Father John Misty has reappeared, and if you thought he was acerbic before, buckle up. The honeymoon is over, and the singer takes aim at the world outside his boudoir. The last Misty album was, of course, the wedding album, and although it had some biting moments, it was essentially an ode to living happily ever after. That was two years ago, and perhaps the world hasn’t actually changed all that much, but the American landscape has been recast, to put it kindly, in a less flattering light. Josh Tillman casts his pen towards the way we live today, and the culture we’ve come to inhabit, and he finds very little to like. In the first minutes of the new album, he correctly identifies the root of all our problems in the biology of birth itself. Birth happens at great, possibly deadly, expense to the mother, and that’s just the beginning.

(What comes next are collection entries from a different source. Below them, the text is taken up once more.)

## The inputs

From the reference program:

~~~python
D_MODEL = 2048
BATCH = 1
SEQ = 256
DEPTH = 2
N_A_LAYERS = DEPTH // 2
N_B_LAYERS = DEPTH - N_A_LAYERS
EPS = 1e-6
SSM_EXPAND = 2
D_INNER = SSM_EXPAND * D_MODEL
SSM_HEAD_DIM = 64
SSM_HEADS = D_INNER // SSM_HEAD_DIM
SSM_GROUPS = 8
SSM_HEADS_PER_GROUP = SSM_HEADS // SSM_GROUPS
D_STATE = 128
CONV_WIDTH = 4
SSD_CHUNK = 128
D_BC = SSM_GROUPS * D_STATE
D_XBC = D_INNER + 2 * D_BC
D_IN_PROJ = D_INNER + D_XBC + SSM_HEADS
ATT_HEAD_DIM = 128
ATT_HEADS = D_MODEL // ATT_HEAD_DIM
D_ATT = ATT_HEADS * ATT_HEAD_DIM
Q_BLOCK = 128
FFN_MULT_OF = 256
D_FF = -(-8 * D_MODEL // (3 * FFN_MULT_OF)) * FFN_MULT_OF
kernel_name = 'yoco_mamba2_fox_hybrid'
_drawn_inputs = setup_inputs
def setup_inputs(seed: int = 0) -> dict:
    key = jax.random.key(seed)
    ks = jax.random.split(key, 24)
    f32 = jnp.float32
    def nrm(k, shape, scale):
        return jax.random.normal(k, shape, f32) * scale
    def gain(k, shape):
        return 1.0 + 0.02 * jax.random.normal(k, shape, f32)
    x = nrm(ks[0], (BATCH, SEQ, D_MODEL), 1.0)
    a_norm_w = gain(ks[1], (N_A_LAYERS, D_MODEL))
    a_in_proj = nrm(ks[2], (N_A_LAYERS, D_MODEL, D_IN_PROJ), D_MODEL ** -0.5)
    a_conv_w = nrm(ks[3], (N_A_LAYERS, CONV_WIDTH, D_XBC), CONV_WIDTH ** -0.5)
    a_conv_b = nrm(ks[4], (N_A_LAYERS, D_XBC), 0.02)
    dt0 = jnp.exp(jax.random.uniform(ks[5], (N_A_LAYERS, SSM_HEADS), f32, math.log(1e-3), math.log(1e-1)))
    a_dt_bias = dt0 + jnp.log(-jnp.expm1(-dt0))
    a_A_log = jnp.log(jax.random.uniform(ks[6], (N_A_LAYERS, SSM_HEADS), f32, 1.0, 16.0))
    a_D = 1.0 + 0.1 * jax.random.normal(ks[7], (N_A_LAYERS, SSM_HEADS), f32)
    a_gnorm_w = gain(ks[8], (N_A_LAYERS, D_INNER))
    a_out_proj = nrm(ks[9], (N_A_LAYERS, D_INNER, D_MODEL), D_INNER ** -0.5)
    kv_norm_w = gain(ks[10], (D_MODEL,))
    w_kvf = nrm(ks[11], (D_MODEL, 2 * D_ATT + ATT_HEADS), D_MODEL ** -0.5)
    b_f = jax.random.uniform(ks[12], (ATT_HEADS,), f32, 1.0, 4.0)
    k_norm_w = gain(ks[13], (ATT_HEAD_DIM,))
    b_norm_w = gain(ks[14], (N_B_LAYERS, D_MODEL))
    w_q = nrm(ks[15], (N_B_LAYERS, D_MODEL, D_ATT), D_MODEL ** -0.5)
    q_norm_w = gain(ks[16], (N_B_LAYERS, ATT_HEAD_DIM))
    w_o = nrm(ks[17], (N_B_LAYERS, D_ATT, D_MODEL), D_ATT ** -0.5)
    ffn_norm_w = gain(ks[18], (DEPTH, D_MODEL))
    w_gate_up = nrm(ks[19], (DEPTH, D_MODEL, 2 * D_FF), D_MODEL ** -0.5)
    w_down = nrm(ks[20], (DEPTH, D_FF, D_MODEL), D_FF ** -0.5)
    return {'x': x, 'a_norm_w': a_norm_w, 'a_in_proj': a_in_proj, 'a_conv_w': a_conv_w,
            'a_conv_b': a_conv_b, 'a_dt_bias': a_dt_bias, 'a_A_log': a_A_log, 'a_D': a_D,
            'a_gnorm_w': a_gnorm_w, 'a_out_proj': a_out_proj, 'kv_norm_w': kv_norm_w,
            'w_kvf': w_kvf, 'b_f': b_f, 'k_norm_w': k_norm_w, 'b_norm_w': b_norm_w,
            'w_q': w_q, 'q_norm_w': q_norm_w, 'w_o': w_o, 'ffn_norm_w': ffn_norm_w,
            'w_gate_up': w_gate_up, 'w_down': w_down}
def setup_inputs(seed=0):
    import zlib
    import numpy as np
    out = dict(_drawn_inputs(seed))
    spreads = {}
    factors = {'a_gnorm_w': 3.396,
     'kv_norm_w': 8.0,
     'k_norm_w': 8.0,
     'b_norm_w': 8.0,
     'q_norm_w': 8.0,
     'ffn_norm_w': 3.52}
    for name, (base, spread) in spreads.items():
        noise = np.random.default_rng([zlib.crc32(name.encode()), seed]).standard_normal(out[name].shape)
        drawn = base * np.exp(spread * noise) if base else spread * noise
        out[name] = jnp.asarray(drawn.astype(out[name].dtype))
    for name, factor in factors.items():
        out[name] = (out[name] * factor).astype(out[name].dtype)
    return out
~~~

The effort and compromise and sacrifice and danger of keeping alive a human infant – an unviable, helpless creature – are the basis of every structure of civilization, for good or for evil. The society that we’ve built, out of biological necessity, essentially to ease the burden of staying alive, is grotesque and absurd, barely redeemed by what we view as the highlights of human achievement. We’ve evolved and learned enough to mitigate most of the problems that plagued our ancestors; we can reasonably expect that our children will live to adulthood now, and we very rarely die of leprosy anymore. Yet the we refuse to let go of prejudices and superstitions formed centuries ago, we cling to traditions and social mores that no longer serve any purpose, we resist the march of progress every step of the way, all much to our own detriment. What do we even have to redeem us, as a species, except possibly our unique capacity to create shared experiences through art? Art gives us a collective experience of empathy and learning, of sharing our beliefs and feelings, the freedom to enjoy a crude music video prominently featuring Donald Trump and Pepe the Frog. In the end, we can admit, with a bitter spit, that each other’s all we’ve got.